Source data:
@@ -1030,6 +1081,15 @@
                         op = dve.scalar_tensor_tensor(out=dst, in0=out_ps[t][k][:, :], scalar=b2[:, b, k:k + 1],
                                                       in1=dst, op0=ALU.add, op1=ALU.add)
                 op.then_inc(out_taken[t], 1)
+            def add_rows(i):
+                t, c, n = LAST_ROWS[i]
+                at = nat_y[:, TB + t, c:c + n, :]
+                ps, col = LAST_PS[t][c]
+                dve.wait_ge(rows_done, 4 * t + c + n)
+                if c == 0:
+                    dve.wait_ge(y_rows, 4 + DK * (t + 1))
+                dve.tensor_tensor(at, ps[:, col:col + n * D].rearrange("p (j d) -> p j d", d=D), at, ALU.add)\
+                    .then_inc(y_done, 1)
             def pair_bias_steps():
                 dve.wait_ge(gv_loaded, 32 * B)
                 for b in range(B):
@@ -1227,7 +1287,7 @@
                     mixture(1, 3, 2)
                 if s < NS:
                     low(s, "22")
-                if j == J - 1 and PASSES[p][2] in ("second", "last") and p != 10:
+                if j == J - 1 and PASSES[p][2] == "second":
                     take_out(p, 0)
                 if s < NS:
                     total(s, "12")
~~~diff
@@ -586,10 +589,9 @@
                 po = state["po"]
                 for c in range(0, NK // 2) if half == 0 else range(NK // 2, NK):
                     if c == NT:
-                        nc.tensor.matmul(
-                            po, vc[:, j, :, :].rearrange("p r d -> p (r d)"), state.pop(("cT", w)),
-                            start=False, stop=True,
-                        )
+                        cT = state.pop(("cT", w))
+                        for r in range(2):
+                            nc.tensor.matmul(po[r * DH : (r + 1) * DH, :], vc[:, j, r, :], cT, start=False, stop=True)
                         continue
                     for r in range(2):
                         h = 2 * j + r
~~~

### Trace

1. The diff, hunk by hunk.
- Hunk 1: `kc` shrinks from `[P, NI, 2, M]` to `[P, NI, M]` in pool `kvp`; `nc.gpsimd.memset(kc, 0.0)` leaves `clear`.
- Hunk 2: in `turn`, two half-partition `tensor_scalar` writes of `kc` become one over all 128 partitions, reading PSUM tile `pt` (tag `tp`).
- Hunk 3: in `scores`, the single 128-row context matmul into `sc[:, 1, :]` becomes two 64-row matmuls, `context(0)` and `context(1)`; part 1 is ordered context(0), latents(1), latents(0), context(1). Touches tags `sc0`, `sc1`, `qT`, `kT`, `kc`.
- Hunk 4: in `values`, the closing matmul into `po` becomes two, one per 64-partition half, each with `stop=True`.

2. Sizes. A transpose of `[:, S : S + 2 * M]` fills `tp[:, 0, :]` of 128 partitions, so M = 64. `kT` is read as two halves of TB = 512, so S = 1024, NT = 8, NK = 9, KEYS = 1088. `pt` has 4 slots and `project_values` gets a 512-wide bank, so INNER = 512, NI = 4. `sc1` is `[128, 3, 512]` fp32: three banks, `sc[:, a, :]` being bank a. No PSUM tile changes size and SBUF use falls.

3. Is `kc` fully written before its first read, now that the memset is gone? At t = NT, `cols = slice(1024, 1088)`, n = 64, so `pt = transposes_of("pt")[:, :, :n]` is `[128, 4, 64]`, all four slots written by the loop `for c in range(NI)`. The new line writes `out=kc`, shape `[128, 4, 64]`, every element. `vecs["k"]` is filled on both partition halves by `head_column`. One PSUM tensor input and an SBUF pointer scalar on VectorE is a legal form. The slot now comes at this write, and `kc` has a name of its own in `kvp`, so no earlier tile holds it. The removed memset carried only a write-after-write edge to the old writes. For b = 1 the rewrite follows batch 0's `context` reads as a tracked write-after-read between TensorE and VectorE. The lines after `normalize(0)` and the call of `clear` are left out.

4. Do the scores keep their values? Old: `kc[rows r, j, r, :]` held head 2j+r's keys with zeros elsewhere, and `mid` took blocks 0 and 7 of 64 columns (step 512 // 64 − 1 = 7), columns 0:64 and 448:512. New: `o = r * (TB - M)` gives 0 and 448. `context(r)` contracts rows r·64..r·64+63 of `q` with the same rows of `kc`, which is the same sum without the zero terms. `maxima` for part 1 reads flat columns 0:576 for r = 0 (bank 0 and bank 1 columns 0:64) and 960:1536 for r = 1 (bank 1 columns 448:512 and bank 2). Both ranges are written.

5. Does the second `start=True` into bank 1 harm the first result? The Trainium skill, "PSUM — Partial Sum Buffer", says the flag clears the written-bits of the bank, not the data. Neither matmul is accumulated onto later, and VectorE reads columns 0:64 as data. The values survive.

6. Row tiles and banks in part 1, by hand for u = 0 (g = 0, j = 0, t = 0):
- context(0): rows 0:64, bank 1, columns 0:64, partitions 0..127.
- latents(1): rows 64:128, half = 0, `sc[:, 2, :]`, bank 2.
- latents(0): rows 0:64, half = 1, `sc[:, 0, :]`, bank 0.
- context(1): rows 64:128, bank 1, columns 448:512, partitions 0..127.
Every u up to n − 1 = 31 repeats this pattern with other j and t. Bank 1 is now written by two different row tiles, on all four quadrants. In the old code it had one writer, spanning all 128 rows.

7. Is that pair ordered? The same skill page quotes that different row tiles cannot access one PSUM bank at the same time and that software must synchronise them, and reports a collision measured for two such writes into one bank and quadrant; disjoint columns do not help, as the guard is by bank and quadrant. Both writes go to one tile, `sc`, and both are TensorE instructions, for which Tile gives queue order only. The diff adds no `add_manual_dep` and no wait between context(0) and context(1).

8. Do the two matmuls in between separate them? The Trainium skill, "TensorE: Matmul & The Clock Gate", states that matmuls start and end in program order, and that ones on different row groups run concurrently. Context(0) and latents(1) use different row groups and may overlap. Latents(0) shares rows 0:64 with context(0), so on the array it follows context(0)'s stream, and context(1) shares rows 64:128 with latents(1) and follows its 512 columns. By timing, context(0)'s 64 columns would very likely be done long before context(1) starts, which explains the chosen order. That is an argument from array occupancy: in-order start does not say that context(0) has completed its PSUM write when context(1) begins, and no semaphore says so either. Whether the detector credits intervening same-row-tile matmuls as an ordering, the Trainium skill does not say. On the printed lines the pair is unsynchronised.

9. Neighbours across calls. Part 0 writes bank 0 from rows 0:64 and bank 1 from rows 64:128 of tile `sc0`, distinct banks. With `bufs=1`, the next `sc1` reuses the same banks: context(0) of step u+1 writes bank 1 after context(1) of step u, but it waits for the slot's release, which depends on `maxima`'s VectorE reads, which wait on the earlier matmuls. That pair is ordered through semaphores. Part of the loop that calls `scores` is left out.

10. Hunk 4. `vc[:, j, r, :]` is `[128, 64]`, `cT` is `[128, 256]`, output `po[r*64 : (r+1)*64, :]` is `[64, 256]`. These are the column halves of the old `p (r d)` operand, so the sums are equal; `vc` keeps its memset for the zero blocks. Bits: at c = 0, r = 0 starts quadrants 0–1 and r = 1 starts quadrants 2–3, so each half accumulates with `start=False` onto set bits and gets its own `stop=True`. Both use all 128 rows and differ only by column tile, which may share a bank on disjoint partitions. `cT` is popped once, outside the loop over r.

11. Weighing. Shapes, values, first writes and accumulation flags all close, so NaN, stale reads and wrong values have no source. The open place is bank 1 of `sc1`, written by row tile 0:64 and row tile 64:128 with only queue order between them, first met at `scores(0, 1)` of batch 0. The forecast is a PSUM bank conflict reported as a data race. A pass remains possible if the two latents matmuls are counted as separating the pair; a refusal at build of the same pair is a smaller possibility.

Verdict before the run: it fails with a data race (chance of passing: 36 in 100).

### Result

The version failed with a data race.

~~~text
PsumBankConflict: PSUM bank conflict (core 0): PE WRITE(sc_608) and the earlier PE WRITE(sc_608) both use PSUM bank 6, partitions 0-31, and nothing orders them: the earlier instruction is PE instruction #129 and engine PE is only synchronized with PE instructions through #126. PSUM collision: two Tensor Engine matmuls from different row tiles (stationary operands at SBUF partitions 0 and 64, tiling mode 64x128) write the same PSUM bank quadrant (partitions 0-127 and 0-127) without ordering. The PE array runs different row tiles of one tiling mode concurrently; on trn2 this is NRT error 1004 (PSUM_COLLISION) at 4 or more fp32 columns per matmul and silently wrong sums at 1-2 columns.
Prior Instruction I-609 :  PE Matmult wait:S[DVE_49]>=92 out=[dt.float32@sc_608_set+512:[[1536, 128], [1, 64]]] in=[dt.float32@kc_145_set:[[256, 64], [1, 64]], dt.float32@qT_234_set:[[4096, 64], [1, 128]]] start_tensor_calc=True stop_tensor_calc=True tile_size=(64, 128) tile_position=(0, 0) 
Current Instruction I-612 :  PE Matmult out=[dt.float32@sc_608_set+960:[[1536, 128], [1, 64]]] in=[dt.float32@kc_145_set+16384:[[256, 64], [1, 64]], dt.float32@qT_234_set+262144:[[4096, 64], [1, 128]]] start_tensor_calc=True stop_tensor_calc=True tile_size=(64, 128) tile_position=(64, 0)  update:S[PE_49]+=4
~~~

» TASK ITEM:
The entries above hold the needed span. Transcribe exactly the lines from the one with "- Hunk 4: in" to the one with "are left out.", both included.

» SOLUTION TO THE EXERCISE:
- Hunk 4: in `values`, the closing matmul into `po` becomes two, one per 64-partition half, each with `stop=True`.

2. Sizes. A transpose of `[:, S : S + 2 * M]` fills `tp[:, 0, :]` of 128 partitions, so M = 64. `kT` is read as two halves of TB = 512, so S = 1024, NT = 8, NK = 9, KEYS = 1088. `pt` has 4 slots and `project_values` gets a 512-wide bank, so INNER = 512, NI = 4. `sc1` is `[128, 3, 512]` fp32: three banks, `sc[:, a, :]` being bank a. No PSUM tile changes size and SBUF use falls.

3. Is `kc` fully written before its first read, now that the memset is gone? At t = NT, `cols = slice(1024, 1088)`, n = 64, so `pt = transposes_of("pt")[:, :, :n]` is `[128, 4, 64]`, all four slots written by the loop `for c in range(NI)`. The new line writes `out=kc`, shape `[128, 4, 64]`, every element. `vecs["k"]` is filled on both partition halves by `head_column`. One PSUM tensor input and an SBUF pointer scalar on VectorE is a legal form. The slot now comes at this write, and `kc` has a name of its own in `kvp`, so no earlier tile holds it. The removed memset carried only a write-after-write edge to the old writes. For b = 1 the rewrite follows batch 0's `context` reads as a tracked write-after-read between TensorE and VectorE. The lines after `normalize(0)` and the call of `clear` are left out.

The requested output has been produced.